Więcej

    Zabrakło karetek. Dwie osoby nie żyją

    Pandemia koronawirusa przybiera na sile. W województwie małopolskim hospitalizowanych jest już ponad 2,5 tys. pacjentów, zaczyna brakować respiratorów i personelu do opieki nad chorymi. Z uwagi na długi czas oczekiwania karetek pogotowia przed placówkami medycznymi, wydłuża się również czas dojazdu do kolejnych chorych. W tym tygodniu aż dwie osoby zmarły, bo nie było już wolnych karetek.

    Do tragedii doszło w Tarnowie i Oświęcimiu. Karetki pogotowia po kila godzin oczekiwały przed szpitalami, aby przekazać pacjentów na oddział. W tym czasie odebrano kolejne zgłoszenia, ale dyspozytor pogotowia nie mógł wysłać pomocy, gdyż nie dysponował wolnymi karetkami.

    W Tarnowie 76-letni pacjent zasłabł w nocy i wzywał pogotowie. Niestety, nie było wolnego zespołu, który mógłby pojechać do chorego.

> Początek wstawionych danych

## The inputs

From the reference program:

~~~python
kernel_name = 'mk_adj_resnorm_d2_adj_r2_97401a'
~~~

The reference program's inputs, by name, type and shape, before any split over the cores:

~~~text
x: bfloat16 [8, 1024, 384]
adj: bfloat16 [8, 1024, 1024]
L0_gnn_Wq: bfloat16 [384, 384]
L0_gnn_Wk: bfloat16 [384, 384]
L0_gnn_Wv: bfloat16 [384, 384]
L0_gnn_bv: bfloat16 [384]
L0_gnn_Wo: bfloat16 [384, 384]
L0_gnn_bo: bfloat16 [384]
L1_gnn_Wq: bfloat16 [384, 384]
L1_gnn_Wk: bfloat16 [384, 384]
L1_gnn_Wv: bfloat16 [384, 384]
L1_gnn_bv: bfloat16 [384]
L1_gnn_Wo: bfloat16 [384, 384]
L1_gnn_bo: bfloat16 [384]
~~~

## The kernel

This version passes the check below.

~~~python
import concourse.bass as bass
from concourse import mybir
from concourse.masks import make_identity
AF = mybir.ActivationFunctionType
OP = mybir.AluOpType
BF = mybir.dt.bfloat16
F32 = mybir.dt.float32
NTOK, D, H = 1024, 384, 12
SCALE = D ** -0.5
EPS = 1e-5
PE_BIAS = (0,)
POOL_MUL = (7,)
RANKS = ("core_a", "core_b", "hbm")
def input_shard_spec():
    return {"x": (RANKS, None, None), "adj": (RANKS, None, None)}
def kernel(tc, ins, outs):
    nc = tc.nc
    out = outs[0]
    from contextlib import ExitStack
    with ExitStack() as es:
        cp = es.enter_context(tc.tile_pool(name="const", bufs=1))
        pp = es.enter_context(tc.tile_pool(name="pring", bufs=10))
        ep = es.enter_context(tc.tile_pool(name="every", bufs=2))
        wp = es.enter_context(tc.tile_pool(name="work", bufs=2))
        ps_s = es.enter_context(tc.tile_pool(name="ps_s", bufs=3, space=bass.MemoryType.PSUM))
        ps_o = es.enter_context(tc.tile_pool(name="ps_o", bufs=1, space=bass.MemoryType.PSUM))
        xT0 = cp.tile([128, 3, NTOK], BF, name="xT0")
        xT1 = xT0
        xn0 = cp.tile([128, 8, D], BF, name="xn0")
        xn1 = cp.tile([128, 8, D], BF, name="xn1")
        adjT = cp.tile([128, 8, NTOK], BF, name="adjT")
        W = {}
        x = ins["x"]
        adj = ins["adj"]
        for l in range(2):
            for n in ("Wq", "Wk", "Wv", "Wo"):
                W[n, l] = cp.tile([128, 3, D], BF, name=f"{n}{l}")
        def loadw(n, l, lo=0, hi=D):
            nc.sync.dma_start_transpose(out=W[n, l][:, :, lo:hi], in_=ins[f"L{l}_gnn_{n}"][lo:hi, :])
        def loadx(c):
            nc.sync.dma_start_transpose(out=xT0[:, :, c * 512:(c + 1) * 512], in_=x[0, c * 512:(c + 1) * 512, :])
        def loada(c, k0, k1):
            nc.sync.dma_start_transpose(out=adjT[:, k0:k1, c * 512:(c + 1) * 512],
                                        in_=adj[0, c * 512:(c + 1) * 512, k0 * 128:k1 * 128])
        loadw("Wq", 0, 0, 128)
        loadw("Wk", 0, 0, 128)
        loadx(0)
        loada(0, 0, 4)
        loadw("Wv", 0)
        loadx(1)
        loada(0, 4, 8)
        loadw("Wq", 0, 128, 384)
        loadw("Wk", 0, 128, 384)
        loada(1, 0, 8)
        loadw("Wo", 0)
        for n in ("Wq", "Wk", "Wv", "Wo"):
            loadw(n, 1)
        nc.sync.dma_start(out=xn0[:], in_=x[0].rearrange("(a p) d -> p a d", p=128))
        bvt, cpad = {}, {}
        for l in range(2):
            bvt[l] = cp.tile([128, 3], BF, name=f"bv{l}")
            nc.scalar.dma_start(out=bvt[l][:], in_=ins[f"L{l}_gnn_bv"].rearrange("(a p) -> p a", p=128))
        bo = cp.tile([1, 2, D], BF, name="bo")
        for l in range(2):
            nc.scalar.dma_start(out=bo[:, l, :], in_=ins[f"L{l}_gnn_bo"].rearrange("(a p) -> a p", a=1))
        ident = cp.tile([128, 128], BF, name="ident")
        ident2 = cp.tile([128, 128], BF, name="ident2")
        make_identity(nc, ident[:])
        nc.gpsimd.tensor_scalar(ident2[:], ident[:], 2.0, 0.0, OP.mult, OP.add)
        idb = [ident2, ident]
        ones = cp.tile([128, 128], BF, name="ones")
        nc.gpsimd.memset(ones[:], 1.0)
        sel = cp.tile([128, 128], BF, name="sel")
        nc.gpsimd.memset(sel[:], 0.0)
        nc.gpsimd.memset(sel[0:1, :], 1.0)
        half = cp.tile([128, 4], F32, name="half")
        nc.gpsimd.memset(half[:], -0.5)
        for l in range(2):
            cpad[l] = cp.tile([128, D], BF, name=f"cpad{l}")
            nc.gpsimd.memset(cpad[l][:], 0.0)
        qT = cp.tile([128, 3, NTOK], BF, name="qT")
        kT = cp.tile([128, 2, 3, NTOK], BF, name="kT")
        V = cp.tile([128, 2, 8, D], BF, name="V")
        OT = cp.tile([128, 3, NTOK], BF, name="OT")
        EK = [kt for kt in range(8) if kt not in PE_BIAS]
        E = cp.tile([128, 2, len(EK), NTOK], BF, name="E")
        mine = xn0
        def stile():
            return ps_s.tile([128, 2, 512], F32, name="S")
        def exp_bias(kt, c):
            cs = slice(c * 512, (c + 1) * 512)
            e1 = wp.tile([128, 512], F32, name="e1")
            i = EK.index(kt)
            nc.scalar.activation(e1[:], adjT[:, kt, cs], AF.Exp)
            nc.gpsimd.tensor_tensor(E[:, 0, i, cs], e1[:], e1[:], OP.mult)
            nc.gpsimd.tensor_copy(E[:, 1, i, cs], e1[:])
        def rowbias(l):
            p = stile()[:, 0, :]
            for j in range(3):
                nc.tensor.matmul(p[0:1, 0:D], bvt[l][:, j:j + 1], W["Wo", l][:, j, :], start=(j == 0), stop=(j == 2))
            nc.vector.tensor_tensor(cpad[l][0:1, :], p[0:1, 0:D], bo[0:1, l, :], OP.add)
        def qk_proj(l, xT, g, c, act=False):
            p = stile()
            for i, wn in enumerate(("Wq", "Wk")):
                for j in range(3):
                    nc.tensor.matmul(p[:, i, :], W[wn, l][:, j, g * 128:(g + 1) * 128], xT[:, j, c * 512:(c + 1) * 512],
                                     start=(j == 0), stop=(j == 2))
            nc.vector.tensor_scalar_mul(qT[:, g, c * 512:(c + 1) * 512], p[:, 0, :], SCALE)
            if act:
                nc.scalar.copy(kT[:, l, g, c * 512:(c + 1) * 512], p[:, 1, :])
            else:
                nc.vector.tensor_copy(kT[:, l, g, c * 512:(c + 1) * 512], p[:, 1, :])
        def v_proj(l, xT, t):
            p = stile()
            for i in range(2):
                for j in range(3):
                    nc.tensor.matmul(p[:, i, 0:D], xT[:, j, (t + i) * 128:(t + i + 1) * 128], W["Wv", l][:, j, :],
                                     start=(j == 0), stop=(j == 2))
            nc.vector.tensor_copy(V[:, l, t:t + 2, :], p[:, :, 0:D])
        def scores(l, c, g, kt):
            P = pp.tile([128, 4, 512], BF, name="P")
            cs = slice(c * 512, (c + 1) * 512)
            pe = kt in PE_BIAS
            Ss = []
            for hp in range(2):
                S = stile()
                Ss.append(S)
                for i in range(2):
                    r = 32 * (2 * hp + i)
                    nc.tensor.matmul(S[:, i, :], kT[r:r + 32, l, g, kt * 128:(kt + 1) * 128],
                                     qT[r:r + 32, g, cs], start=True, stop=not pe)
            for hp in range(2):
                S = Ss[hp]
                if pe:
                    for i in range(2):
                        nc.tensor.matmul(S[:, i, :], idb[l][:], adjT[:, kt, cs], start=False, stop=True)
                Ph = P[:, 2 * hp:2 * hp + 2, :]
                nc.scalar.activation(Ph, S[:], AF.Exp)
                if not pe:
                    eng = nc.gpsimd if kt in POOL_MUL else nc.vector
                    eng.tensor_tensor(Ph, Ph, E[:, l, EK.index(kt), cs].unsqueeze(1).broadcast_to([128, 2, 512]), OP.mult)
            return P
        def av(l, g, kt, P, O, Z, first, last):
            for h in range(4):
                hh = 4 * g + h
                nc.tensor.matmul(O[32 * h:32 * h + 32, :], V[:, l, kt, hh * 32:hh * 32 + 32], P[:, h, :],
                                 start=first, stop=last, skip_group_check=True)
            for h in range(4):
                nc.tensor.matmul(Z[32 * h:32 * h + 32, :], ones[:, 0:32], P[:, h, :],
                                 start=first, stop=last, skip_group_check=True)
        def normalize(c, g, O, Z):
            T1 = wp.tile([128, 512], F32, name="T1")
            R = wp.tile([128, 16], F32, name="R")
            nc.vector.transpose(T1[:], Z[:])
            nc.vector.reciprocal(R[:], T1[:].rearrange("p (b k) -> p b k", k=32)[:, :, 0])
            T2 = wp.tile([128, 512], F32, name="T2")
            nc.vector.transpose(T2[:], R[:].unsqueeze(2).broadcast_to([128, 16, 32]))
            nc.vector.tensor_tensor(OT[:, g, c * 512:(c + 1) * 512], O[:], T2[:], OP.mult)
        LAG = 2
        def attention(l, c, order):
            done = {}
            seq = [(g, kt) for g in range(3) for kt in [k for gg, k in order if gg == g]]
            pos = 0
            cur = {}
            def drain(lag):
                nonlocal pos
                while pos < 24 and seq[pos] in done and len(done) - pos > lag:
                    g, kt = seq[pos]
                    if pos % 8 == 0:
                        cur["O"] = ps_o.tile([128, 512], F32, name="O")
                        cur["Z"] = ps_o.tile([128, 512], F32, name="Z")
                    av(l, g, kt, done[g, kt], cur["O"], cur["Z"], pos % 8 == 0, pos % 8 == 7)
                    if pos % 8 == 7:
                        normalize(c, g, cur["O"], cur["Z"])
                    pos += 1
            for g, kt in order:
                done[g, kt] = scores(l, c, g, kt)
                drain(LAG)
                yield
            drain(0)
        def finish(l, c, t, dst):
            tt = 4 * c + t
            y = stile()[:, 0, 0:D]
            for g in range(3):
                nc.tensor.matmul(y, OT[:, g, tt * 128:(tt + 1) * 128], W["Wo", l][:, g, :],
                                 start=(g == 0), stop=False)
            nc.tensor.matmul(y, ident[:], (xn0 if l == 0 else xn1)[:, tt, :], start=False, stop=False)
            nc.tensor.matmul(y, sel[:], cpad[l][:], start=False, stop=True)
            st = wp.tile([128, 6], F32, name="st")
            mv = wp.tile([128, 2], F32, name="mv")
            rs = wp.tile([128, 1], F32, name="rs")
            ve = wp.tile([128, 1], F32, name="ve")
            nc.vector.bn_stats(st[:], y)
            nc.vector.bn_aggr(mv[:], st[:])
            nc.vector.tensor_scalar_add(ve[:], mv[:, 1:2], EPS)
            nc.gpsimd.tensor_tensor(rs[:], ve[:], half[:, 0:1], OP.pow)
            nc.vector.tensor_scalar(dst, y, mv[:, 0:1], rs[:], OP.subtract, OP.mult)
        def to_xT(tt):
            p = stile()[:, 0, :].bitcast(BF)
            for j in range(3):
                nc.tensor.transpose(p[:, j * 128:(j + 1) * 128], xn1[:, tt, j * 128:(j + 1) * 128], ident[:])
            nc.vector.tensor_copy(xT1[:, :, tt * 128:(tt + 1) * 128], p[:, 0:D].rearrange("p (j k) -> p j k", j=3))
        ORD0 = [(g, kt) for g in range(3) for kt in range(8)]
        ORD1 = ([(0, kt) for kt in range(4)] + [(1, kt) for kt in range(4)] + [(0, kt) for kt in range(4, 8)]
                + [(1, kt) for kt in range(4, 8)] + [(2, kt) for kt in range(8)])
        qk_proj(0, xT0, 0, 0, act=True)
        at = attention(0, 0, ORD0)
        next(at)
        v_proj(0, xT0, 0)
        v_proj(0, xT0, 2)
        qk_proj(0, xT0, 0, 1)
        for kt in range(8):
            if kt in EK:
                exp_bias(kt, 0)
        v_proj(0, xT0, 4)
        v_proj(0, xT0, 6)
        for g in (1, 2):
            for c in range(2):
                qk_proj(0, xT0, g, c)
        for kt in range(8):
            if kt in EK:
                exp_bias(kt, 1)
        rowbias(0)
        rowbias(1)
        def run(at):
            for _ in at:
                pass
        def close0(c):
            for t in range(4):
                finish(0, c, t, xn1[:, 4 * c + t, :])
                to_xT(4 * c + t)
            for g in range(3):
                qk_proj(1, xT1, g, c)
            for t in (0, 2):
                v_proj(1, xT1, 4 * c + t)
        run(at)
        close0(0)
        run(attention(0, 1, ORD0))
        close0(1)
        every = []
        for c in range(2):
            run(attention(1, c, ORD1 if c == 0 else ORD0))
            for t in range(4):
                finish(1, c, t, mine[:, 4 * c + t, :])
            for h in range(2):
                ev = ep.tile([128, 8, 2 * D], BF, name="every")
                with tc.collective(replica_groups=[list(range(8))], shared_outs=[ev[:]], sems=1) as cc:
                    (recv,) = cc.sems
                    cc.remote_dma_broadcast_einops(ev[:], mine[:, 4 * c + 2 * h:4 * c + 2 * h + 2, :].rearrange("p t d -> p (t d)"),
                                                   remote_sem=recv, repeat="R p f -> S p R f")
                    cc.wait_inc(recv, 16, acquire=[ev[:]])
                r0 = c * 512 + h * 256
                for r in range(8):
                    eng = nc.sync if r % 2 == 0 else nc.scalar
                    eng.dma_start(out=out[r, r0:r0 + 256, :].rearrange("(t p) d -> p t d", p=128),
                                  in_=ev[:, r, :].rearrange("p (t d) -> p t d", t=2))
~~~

Na miejsce wysłano zastęp straży pożarnej. Przez kilkadziesiąt minut strażacy reanimowali mężczyznę, ale 76-latek zmarł.

    – Niestety, zdarzają się sytuacje, że pacjent czeka w karetce pogotowia przez kilkanaście godzin, co jest niesamowicie ciężkie i dla niego i dla zespołu ratownictwa medycznego. Tak też było w tym przypadku, wszystkie zespoły ratownictwa medycznego były w tym momencie przy realizacji innych zleceń, najbliższa karetka dotarła na miejsce po 40 minutach, niestety za późno – mówi Krzysztof Krzemień, ratownik z tarnowskiego pogotowia.

    Do tragedii doszło również w Oświęcimiu. 65-letnia kobieta zasłabła na ulicy. Przechodnie wezwali pomoc , ale nie było wolnych karetek. Na miejscu pojawili się strażacy, którzy reanimowali kobietę do czasu dotarcia zespołu Lotniczego Pogotowia Ratunkowego. Niestety, 65-latka zmarła.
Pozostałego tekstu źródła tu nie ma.